O Duende Verde continuava no chão, xingando um equipamento. Felicia notava-o agora, embora fosse óbvio que tal coisa estivesse perto: O Duende sempre chegava nas cenas mais horríveis de Nova York voando naquilo, acompanhado de um riso fantasmagórico. Naquele instante, um som engasgado competia com as sirenes. Felicia foi obrigada a gritar:

“Teu planador enguiçou?”

“O propulsor esquerdo não funciona. Tem marcas de garras nele.”

Ela ficou incrédula.

“Você tentou me matar antes?”

“Você quebrou o planador! Eu deveria te matar agora!”

“Eu provavelmente só me defendi, filho da puta!”

Ah, sim. Nada de menino, nem de criminoso: Harry Osborn era um filho da puta. Ou puto, já que ninguém conhecia a mãe do infeliz, só o falecido e detestável pai dele. De repente, um arrepio se formou nela, abaixo da camada de roupa.
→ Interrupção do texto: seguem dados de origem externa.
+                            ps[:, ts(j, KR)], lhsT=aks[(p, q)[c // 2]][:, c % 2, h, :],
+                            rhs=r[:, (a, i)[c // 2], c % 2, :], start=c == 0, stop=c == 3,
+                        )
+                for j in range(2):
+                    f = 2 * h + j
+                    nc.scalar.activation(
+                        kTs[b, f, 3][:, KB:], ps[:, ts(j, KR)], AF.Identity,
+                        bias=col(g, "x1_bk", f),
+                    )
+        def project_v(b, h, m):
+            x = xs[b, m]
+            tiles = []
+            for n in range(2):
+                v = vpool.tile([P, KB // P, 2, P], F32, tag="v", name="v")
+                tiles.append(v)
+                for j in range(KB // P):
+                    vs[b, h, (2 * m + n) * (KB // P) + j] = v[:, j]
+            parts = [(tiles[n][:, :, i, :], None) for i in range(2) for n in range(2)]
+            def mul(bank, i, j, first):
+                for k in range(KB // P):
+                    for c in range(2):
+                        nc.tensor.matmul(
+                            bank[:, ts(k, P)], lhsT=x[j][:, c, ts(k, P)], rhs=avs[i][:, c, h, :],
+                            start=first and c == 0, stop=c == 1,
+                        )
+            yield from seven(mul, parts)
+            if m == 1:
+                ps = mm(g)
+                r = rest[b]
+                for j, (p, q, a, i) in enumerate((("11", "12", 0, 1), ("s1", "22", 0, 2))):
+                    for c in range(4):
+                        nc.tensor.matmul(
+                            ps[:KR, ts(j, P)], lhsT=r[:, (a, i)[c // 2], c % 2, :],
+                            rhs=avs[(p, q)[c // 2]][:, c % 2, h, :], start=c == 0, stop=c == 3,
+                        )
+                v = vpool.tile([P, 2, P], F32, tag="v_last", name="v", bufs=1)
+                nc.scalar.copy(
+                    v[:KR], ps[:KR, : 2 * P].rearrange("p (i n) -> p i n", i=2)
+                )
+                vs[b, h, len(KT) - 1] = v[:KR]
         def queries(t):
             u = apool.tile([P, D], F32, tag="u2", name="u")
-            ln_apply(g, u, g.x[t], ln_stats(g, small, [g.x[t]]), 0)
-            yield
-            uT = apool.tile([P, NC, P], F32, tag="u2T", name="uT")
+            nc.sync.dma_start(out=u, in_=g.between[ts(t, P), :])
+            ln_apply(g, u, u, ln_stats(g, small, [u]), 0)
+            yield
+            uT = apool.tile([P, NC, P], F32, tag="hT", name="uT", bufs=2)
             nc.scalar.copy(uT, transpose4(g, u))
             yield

Mesmo com raiva, a intuição da Gata não falhava: logo não estariam sozinhos e ela não queria saber se a equipe de segurança usava bala de borracha ou coisa pior.

O fato é que ela tinha duas opções diante de si: resgatar o insanamente lindo e instável Harry Osborn ou deixar a sorte lidar com ele. Se desse azar, ele sobreviveria e iria atrás dela para conferir se gatos tinham mais de uma vida.

Com um suspiro, foi ajudá-lo. Afinal, tinha um coração e preocupava-se também com sua carteira.